Penulis
Intisair-Online.com -Sebuah tempat nongkrong baru baru saja diresmikan di Yogyakarta pada Sabtu (22/5) kemarin.
Tempat nongkrong baru ini persisnya berada di lahan parkir bekas Hotel Brongto yang legendaris itu, namanya Jawir Creative Communal Space—selanjutnya sebut saja Jawir.
Kalau Anda mau lebih lengkapnya: Jalan Suryodiningratan No. 26, Mantrijeron, Kota Yogyakarta.
Dengan kesadaran pelestarian budaya Nusantara, acara peresmian ini turut diramaikan beberapa komunitas kebudayaan.
Di antaranya Komunitas Pencinta Budaya dan Busana Nusantara, Paguyuban Siter Sister, Vincenzo Band, Sanggar Tari Retno Aji Mataram, Paguyuban Karawitan Brongto Lawas, Orkes Kampoeng Wangak, dan lain sebagainya.
Jawir bukan sekadar tempat nongkrong biasa, paling tidak begitulah yang disampaikan oleh Emilio Perdana Ambran, Penanggung Jawab Bisnis dan Development Jawir.
Menurut Emilio, setidaknya ada tiga hal yang ditawarkan oleh Jawir: creative, communal, dan timeless.
Nilai creative dimanifestasikan Jawir dengan menggaet anak-anak muda kreatif juga UMKM yang punya semangat serupa.
Sementara untuk communale, Jawir mengajak berbagai komunitas budaya dan anak muda untuk bersama-sama melestarikan warisan tradisi yang semakin tergerus arus modernitas.

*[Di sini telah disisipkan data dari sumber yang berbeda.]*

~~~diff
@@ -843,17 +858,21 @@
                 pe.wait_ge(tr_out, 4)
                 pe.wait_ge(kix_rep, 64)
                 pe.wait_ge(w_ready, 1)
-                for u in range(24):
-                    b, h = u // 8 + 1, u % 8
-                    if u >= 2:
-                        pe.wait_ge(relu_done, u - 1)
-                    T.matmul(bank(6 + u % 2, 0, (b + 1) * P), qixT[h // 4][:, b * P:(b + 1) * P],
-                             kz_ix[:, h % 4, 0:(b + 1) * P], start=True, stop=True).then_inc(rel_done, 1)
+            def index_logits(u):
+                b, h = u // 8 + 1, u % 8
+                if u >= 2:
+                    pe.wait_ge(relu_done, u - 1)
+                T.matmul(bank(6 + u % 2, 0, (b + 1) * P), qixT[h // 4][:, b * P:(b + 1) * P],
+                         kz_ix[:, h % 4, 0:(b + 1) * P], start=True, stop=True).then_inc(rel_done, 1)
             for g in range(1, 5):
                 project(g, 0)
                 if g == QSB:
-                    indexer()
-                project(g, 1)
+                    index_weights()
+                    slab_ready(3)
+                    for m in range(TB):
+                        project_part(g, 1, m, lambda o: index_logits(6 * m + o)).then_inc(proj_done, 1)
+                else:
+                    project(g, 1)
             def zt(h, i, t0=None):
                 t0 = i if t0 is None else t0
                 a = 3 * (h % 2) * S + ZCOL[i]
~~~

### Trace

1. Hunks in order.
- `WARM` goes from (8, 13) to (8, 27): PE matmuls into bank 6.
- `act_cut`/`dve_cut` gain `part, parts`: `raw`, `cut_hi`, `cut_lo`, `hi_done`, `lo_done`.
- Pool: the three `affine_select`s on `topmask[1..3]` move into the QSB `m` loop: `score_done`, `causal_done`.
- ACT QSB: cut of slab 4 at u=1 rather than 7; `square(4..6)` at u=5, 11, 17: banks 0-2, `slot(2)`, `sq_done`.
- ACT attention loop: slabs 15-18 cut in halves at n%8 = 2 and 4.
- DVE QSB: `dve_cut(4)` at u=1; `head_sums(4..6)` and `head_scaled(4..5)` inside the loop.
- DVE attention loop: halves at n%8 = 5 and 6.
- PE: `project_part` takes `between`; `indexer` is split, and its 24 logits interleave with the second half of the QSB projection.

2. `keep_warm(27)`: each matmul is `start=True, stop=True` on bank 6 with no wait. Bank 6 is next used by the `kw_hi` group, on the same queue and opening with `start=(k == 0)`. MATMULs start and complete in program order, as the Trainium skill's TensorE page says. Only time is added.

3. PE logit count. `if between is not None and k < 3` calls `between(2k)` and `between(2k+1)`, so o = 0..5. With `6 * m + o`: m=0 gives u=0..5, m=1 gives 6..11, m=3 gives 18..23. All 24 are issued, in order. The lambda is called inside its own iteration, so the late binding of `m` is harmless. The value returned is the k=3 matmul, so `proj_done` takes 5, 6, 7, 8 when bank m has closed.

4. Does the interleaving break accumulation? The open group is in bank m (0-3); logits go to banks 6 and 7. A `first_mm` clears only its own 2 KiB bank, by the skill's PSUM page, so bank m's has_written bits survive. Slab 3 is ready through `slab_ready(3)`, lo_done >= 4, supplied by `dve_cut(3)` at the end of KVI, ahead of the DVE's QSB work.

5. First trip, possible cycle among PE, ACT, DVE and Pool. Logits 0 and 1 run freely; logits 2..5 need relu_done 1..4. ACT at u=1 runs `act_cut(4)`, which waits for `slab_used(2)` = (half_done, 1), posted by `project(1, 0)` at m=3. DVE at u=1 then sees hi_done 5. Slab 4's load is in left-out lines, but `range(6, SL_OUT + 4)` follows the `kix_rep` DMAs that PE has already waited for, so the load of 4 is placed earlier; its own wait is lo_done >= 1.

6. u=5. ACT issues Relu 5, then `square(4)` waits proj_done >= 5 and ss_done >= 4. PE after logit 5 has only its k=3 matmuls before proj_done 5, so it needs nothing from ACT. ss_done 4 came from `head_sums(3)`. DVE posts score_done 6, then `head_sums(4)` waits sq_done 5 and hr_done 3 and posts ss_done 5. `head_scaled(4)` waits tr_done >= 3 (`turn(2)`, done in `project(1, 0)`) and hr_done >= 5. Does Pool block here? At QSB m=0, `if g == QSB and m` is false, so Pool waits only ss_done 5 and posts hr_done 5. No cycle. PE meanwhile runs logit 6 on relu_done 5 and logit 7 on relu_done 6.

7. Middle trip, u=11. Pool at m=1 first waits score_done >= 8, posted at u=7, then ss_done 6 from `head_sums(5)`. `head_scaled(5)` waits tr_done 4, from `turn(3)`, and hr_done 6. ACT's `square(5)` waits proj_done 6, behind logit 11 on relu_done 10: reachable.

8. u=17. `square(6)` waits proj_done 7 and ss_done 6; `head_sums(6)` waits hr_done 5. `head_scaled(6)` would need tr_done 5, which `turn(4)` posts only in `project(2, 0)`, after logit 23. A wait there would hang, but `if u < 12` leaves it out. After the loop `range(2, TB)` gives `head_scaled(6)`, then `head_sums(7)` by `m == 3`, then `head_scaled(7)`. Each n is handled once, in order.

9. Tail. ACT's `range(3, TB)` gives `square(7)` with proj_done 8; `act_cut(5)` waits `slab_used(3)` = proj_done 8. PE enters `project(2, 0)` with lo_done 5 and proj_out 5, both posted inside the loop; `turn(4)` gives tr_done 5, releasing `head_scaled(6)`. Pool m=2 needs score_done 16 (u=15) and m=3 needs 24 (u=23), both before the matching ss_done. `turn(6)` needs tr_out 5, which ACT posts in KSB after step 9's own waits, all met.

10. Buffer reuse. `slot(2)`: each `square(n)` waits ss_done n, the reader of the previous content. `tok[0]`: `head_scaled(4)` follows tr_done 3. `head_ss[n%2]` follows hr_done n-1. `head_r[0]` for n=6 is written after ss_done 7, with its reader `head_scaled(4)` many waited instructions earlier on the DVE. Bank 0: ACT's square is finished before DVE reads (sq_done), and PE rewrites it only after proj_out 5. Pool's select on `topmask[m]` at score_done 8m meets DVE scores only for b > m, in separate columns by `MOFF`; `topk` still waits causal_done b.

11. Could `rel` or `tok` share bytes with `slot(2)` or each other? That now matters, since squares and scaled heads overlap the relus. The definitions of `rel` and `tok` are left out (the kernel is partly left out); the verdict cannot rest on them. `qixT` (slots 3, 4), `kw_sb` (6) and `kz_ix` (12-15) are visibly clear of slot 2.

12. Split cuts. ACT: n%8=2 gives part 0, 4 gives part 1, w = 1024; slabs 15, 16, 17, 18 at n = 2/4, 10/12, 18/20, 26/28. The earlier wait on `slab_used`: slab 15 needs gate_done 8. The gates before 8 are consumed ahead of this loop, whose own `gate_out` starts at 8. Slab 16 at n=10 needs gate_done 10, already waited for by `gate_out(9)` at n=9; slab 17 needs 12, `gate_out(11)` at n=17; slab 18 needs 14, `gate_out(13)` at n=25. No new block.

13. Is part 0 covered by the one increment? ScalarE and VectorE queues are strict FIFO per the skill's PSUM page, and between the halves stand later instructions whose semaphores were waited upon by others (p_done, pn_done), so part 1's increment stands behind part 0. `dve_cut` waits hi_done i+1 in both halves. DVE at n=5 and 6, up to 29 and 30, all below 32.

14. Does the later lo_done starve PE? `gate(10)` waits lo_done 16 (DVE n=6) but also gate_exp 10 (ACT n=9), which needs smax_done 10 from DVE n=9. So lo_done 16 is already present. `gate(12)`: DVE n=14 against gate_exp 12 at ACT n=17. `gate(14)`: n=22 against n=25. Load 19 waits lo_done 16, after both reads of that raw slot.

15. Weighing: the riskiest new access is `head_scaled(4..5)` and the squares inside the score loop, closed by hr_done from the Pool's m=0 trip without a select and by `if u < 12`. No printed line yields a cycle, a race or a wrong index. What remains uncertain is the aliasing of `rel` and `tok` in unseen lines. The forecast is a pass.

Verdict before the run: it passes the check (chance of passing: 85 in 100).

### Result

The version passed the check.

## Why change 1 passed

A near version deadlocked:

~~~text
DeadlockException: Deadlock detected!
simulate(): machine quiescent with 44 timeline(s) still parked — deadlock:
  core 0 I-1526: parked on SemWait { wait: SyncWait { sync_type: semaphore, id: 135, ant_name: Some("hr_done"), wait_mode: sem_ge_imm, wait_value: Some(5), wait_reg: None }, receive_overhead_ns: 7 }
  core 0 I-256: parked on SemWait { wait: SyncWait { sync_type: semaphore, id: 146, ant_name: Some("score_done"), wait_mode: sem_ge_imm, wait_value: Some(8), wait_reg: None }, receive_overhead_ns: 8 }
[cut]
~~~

Sementara nilai timeless, menurut Emilio, tercermin dari tidak adanya batasan waktu untuk siapa pun nongkrong di Jawir dan semua orang bisa memanfaatkannya.
“Jawir akan menjadi tempat berkumpul semua kalangan dari berbagai usia kapan pun,” ujar Emilio dengan percaya diri.
Sekadar informasi, Jawir merupakan salah satu unit usaha di bawah naungan PT Bala Krama Indonesia.
Jawir dihadirkan sebagai sebuah ruang kreatif yang mendukung perkembangan industri kreatif berbasis UMKM, kebudayaan, dan digital.
Soal Jawir bukan sekadar tempat nongkrong juga dibenarkah oleh Deddy Sukmadi, salah satu investor Jawir.
Pria yang berprofesi sebagai pengacara itu bilang, Jawir adalah pintu masuk bagi anak muda untuk lebih mengenal warisan budaya, dalam hal ini Hotel Brongto yang kini sedang dipoles sedemikian rupa.
Selain Jawir, menurut Deddy, nantinya akan ada fasilitas-fasilitas lain yang akan disediakan oleh PT Bala Krama Indonesia.
Termasuk di antaranya adalah merenovasi Hotel Brongto untuk menghadirkannya dengan wajah yang benar-benar baru.
Tak hanya itu, nantinya komunitas-komunitas kebudayaan lokal juga akan diberi kebebasan untuk menggunakan pendopo bekas Hotel Brongto untuk berlatih, kecuali Sabtu dan Minggu dan selama masih ada ruang kosong.
Tentu saja dengan penjadwalan yang teratur supaya tidak saling bertabrakan. Misal, hari ini menari, hari ini angklung, hari ini siter, hari gamelan, dan seterusnya.
“Bagi kami, Brongto punya peran untuk masyarakat. Ini tidak murni bisnis, karena kebudayaan di sini. Jadi mereka gratis menggunakan pendopo tersebut,” ujar Deddy.
Hotel Brongto sendiri merupakan bekas tempat tinggal KPH Brongtodiningrat atau yang lebih dikenal sebagai Rumah Brongtodiningratan yang dibangun di masa Sultan Hamengkubuwana VII.
Bangunan bekas Rumah Brongtodiningratan kini termasuk sebagai benda cagar budaya Yogyakarta.
“Kenapa kita buat Jawir? Supaya anak muda tertarik dengan kebudayaan, paling tidak nongkrong dulu,” ujar Deddy.
Menurutnya, kita tak bisa memaksakan kehendak kepada anak-anak muda untuk mencintai budaya nusantara seperti orang-orang tua melakukannya.
Bagaimanapun juga, anak-anak muda itu punya pemikirannya sendiri. Mereka punya cara sendiri untuk merayakan kebudayaan.
“Yang bisa kita lakukan adalah memberi mereka kesempatan, seperti mendesain dan lain sebagainya,” tegas Deddy.